WORK TO BE COMPLETED:
Wherever "scale" appears in a line of the records below, count that line, and report only the number.

ENTRIES PROVIDED:
= = =

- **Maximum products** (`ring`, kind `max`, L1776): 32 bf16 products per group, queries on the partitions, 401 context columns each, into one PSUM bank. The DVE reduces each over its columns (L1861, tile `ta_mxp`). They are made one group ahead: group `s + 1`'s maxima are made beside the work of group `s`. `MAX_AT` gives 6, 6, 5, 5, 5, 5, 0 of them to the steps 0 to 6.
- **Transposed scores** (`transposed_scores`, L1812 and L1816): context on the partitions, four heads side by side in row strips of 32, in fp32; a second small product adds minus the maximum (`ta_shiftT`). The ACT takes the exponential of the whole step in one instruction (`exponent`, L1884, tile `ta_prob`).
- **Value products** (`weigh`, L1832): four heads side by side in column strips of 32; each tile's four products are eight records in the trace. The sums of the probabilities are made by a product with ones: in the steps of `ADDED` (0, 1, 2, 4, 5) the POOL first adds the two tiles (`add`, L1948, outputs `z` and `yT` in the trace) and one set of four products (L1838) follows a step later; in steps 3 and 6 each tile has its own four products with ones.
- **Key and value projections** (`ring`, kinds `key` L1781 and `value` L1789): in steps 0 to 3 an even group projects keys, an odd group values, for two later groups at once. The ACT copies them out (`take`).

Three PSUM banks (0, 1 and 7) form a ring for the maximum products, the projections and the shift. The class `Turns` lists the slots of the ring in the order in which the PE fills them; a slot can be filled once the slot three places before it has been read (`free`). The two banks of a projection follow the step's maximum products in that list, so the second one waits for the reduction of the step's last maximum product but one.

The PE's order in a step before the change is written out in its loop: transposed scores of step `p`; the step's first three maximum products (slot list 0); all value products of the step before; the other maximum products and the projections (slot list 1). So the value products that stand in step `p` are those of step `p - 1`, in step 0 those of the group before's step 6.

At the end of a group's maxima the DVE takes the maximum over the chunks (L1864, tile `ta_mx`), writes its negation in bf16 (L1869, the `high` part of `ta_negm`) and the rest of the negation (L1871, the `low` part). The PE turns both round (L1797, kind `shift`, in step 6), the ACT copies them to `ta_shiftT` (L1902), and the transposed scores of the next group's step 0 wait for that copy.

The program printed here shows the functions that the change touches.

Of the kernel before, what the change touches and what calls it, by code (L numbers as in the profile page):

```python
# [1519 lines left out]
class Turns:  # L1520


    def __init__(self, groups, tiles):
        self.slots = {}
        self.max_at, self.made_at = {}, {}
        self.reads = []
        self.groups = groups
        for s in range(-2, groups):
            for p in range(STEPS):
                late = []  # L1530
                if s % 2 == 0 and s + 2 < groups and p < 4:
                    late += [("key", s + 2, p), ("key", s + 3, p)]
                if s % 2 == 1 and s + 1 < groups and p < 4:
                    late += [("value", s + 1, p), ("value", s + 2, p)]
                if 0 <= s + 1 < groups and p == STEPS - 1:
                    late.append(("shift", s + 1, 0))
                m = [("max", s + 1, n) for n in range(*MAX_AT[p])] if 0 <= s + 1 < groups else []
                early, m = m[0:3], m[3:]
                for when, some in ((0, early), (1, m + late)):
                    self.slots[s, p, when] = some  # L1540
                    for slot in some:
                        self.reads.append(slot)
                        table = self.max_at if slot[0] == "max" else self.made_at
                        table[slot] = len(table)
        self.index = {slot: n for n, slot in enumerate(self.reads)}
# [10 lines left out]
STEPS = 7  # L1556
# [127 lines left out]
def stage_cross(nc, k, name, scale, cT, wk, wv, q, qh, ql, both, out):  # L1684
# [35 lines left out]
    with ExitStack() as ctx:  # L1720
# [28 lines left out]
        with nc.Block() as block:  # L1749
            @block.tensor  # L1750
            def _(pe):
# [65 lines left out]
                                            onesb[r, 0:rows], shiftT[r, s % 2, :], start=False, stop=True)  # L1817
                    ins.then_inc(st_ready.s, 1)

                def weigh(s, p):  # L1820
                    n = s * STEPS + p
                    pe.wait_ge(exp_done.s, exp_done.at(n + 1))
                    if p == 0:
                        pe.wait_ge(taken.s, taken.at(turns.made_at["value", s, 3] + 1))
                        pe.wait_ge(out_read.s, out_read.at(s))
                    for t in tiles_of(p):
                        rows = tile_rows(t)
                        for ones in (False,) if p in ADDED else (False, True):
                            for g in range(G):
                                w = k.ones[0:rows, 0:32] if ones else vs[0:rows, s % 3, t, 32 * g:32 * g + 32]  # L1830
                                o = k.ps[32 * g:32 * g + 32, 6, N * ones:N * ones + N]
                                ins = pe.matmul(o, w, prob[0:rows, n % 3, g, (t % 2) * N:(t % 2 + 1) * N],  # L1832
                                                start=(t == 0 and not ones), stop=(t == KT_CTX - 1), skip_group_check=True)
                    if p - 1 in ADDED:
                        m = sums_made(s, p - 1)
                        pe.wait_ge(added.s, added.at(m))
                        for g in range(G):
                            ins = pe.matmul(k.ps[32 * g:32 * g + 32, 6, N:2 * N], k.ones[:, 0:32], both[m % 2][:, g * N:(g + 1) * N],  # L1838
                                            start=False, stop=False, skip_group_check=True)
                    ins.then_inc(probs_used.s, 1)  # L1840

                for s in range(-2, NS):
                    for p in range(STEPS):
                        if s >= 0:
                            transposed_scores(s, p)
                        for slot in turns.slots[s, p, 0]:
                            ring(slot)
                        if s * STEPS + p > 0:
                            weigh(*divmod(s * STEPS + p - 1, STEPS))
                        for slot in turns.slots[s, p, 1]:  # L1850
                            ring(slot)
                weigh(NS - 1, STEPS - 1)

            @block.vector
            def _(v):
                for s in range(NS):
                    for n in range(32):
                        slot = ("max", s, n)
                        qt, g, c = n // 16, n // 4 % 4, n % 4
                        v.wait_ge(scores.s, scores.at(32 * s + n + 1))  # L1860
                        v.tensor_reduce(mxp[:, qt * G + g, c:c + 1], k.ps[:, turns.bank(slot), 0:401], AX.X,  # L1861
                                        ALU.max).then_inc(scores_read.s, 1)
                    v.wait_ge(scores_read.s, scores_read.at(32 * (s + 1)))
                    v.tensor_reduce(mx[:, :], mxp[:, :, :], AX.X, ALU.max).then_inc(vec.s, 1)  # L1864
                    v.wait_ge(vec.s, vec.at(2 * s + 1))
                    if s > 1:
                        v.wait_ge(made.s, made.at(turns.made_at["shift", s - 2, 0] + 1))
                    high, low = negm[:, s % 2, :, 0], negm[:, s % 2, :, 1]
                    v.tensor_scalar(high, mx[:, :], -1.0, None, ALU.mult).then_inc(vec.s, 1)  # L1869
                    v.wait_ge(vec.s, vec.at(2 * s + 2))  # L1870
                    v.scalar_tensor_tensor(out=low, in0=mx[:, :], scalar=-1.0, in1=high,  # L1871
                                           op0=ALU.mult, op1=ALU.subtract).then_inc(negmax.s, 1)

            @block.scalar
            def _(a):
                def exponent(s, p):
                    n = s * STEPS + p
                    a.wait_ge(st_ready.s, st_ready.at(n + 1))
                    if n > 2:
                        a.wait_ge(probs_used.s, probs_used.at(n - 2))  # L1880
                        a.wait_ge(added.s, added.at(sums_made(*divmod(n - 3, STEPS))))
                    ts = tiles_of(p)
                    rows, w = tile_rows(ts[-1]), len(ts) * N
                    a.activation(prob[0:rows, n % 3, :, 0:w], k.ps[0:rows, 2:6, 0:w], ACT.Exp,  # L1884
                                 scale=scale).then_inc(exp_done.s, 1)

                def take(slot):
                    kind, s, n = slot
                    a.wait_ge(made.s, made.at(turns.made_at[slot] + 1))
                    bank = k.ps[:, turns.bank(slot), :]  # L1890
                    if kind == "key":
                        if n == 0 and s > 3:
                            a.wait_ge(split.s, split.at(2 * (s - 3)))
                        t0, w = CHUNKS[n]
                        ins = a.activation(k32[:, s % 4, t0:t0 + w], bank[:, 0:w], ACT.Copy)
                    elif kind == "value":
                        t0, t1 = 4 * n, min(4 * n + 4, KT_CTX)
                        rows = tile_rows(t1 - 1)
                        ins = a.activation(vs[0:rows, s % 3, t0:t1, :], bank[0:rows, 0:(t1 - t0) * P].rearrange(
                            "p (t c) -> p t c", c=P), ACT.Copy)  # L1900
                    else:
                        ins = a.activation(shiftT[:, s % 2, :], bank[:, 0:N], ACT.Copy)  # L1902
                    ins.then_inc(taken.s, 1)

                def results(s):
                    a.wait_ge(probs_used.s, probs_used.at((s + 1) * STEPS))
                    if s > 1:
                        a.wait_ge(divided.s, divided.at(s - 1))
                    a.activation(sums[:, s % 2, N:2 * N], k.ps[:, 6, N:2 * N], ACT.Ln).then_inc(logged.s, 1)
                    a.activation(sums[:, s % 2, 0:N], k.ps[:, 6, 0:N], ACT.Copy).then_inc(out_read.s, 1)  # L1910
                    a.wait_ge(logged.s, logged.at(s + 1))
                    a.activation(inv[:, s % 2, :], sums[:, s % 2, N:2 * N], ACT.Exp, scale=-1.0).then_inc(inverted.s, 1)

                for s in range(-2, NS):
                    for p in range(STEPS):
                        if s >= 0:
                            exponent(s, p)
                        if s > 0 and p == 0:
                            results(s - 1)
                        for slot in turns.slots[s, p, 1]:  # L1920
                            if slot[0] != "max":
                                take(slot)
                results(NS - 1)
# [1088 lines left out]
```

= = =

FINISHED TASK:
3